Exercise directions: When you reach the line with "6. Do the first" in the data below, begin printing lines exactly, and stop once the line with "7. Read-after-write on" has been printed.

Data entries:
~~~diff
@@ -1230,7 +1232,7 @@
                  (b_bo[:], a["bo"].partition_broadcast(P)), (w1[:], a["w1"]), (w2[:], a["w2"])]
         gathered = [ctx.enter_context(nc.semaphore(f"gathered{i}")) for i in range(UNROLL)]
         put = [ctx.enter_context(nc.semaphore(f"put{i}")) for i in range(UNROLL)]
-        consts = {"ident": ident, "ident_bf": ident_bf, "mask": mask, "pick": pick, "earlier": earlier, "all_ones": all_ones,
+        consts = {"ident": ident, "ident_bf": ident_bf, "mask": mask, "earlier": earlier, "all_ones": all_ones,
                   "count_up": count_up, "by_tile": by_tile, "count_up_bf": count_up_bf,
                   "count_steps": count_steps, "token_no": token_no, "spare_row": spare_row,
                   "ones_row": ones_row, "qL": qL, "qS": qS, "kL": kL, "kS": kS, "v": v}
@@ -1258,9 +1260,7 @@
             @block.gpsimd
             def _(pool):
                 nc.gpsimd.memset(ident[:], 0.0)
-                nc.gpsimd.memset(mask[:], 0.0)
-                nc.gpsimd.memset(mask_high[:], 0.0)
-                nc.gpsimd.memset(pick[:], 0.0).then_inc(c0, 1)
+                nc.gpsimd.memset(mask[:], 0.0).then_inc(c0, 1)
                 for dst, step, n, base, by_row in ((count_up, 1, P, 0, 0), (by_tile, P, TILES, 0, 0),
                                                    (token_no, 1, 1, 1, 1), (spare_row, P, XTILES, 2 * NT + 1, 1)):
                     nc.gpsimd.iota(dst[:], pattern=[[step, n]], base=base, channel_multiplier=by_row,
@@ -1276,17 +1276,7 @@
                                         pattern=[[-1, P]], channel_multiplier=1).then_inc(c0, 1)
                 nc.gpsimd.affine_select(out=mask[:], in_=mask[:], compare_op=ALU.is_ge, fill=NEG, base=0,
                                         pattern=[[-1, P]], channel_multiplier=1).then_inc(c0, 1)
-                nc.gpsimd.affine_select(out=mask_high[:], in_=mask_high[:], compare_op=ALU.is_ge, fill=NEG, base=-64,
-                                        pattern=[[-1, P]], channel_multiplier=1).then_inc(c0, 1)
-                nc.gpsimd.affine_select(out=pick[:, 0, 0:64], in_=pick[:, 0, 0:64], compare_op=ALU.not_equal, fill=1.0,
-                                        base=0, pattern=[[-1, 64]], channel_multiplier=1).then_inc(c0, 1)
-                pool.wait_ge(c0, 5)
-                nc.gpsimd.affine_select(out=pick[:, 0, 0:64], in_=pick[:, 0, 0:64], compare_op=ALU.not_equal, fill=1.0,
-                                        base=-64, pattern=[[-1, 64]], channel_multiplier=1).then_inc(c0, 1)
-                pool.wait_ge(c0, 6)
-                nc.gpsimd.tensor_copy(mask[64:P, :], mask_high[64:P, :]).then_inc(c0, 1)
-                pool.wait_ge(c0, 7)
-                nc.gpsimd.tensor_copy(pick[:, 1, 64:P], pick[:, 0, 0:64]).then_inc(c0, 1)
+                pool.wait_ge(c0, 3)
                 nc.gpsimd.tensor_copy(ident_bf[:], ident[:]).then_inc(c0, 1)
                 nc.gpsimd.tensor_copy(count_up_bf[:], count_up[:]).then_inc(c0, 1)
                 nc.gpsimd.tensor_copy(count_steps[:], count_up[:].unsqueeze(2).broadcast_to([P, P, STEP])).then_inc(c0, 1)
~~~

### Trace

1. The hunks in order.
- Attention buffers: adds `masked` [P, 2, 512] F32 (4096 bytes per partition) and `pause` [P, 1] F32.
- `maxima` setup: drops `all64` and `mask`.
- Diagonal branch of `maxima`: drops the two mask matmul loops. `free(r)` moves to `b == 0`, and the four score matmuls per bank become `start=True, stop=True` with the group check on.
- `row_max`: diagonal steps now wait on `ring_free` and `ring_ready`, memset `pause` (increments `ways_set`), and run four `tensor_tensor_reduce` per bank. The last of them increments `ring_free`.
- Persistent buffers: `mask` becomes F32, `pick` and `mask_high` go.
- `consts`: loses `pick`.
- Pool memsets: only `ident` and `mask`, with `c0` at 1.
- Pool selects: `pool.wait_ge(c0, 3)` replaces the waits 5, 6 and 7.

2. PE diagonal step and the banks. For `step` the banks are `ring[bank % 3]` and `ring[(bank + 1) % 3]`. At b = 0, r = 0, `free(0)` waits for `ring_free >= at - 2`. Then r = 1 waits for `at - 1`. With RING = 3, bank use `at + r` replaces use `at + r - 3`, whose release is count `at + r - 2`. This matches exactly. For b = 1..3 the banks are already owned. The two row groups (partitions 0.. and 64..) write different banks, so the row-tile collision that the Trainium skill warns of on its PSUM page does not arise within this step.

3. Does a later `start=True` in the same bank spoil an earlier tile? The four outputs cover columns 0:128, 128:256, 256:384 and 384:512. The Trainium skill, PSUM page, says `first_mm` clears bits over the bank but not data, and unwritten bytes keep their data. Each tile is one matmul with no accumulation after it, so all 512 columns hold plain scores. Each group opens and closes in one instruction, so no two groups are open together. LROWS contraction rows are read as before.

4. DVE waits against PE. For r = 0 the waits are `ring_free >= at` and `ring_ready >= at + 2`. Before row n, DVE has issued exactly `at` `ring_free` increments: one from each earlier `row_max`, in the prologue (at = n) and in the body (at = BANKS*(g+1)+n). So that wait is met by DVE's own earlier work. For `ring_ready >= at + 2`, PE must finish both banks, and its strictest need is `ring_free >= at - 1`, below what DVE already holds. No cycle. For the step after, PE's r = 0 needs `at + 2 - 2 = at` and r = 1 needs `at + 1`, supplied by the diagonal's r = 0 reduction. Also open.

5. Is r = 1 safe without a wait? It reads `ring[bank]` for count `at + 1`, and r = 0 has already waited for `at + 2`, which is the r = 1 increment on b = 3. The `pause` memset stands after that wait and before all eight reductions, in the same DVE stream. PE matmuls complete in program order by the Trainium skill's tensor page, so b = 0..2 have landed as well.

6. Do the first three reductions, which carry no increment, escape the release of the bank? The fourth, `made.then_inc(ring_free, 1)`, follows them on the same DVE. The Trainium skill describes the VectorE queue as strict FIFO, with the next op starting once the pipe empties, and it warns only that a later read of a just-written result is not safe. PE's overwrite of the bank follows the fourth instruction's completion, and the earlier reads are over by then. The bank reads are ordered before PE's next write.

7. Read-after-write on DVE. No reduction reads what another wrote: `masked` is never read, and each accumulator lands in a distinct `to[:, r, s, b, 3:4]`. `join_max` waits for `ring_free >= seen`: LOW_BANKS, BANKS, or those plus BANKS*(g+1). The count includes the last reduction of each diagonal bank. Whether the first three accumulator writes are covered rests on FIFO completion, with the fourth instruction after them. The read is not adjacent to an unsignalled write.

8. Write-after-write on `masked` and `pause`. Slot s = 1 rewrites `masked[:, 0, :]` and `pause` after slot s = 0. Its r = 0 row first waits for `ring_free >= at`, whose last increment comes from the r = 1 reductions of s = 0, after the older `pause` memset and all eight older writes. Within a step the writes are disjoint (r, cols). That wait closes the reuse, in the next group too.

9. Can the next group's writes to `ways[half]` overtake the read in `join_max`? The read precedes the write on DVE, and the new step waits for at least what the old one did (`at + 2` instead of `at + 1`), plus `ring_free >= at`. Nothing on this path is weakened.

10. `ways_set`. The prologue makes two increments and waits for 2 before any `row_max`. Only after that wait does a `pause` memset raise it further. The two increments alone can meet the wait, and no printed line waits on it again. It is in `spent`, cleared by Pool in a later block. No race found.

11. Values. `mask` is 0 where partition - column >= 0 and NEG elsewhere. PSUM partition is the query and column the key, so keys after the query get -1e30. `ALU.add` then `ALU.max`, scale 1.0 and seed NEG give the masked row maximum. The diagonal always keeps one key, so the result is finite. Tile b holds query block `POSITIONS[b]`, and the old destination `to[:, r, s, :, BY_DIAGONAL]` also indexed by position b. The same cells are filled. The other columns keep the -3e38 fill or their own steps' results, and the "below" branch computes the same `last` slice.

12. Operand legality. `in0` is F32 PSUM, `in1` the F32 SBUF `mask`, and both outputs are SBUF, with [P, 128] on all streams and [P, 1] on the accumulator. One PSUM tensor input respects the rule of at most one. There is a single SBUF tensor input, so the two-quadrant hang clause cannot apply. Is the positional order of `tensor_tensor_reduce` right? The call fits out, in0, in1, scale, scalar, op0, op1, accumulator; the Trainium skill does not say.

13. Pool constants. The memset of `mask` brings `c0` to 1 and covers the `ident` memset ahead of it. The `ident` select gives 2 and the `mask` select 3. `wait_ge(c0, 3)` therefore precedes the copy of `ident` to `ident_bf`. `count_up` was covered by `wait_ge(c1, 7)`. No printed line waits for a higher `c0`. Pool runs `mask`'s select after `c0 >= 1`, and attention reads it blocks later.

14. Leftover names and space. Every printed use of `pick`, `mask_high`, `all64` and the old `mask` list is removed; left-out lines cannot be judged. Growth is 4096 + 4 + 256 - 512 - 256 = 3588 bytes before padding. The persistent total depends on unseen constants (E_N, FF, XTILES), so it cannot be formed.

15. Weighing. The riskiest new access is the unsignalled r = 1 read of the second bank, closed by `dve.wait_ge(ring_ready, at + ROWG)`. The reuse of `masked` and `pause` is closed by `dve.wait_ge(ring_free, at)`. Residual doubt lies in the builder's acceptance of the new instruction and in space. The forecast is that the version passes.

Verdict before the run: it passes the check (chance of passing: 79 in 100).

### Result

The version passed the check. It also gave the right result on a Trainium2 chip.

--

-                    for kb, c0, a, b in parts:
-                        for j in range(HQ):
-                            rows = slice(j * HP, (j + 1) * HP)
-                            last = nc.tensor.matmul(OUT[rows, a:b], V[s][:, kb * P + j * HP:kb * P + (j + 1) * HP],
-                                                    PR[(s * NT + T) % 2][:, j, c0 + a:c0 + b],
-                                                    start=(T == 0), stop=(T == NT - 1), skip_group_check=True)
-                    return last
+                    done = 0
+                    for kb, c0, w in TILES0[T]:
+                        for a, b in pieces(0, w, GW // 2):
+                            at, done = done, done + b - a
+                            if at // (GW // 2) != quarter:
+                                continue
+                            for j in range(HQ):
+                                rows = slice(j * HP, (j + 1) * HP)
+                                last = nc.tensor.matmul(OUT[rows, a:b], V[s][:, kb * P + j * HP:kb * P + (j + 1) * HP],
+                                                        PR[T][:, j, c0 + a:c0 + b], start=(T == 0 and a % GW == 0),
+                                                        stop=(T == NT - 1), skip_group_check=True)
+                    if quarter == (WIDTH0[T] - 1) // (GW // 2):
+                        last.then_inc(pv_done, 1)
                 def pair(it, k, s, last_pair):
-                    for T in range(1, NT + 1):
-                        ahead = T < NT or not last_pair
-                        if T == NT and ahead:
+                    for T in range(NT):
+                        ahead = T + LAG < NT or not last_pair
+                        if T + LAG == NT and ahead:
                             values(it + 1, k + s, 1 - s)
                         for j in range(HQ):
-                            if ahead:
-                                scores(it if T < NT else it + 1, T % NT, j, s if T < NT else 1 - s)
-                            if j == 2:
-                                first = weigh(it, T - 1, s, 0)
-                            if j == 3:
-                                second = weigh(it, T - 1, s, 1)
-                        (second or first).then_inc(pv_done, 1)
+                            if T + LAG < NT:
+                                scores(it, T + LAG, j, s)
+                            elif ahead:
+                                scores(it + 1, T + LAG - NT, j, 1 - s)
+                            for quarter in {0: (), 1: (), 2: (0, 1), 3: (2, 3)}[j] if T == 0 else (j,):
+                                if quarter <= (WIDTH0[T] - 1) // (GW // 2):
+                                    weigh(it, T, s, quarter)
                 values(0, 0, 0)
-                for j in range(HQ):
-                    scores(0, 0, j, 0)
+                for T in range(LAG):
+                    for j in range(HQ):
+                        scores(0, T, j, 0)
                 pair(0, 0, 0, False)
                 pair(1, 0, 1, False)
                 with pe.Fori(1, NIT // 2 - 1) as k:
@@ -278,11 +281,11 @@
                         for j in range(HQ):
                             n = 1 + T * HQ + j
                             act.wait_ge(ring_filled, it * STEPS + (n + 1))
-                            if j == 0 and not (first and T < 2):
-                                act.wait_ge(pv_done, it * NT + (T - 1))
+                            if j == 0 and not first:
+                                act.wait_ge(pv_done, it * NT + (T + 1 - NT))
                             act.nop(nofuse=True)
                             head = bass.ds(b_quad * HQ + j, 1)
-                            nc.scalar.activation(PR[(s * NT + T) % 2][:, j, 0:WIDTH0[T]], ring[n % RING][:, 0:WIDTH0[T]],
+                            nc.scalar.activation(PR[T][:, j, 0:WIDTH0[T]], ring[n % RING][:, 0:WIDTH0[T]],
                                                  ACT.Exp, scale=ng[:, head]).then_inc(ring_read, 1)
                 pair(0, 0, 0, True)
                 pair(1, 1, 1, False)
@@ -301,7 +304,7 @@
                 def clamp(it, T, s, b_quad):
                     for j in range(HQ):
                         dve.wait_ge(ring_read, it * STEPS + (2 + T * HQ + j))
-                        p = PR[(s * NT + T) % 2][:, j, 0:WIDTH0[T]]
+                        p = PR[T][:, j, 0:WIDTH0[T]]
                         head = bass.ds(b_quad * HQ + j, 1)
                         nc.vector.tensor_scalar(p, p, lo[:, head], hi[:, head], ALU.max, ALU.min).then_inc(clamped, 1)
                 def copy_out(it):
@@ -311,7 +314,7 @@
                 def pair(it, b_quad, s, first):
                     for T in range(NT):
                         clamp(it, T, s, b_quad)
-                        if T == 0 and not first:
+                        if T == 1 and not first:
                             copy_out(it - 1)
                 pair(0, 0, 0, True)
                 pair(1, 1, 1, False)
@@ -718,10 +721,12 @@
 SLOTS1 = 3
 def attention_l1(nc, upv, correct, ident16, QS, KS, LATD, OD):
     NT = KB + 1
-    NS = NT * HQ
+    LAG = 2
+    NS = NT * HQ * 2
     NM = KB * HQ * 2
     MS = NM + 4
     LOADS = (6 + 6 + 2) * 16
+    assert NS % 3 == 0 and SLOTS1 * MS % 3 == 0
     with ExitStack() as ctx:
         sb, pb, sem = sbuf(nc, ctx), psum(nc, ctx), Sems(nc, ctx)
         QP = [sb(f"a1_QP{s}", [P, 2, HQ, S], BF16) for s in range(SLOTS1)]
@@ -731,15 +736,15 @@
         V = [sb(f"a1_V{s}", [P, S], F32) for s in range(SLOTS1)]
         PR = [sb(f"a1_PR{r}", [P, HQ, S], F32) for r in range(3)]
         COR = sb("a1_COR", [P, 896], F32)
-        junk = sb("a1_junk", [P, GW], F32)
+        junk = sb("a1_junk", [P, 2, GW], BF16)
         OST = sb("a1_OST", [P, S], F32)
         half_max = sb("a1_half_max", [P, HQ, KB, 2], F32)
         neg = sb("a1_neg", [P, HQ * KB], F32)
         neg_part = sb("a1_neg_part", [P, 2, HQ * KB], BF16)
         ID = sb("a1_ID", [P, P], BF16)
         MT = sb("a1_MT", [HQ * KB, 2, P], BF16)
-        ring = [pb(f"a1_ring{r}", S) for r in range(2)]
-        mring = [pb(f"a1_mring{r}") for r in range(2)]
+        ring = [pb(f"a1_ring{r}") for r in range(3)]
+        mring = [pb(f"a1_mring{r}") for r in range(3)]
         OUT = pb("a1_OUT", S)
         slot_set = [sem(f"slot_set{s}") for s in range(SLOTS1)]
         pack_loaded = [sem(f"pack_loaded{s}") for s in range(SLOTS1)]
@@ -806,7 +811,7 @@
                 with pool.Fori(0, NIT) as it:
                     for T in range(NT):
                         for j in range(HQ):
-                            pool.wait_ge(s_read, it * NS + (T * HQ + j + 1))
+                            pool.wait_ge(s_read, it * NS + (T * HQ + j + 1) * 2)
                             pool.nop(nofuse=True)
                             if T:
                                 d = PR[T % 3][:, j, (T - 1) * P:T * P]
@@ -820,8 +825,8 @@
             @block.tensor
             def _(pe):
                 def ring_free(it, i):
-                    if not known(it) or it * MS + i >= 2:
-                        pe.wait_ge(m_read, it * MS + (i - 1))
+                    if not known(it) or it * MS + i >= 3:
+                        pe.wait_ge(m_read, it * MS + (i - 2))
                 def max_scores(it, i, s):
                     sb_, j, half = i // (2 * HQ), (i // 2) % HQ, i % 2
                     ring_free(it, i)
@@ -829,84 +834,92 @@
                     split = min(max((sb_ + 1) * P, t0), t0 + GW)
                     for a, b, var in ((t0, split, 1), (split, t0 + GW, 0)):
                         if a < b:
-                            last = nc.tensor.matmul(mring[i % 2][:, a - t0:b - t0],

Written solution:
6. Do the first three reductions, which carry no increment, escape the release of the bank? The fourth, `made.then_inc(ring_free, 1)`, follows them on the same DVE. The Trainium skill describes the VectorE queue as strict FIFO, with the next op starting once the pipe empties, and it warns only that a later read of a just-written result is not safe. PE's overwrite of the bank follows the fourth instruction's completion, and the earlier reads are over by then. The bank reads are ordered before PE's next write.

7. Read-after-write on DVE. No reduction reads what another wrote: `masked` is never read, and each accumulator lands in a distinct `to[:, r, s, b, 3:4]`. `join_max` waits for `ring_free >= seen`: LOW_BANKS, BANKS, or those plus BANKS*(g+1). The count includes the last reduction of each diagonal bank. Whether the first three accumulator writes are covered rests on FIFO completion, with the fourth instruction after them. The read is not adjacent to an unsignalled write.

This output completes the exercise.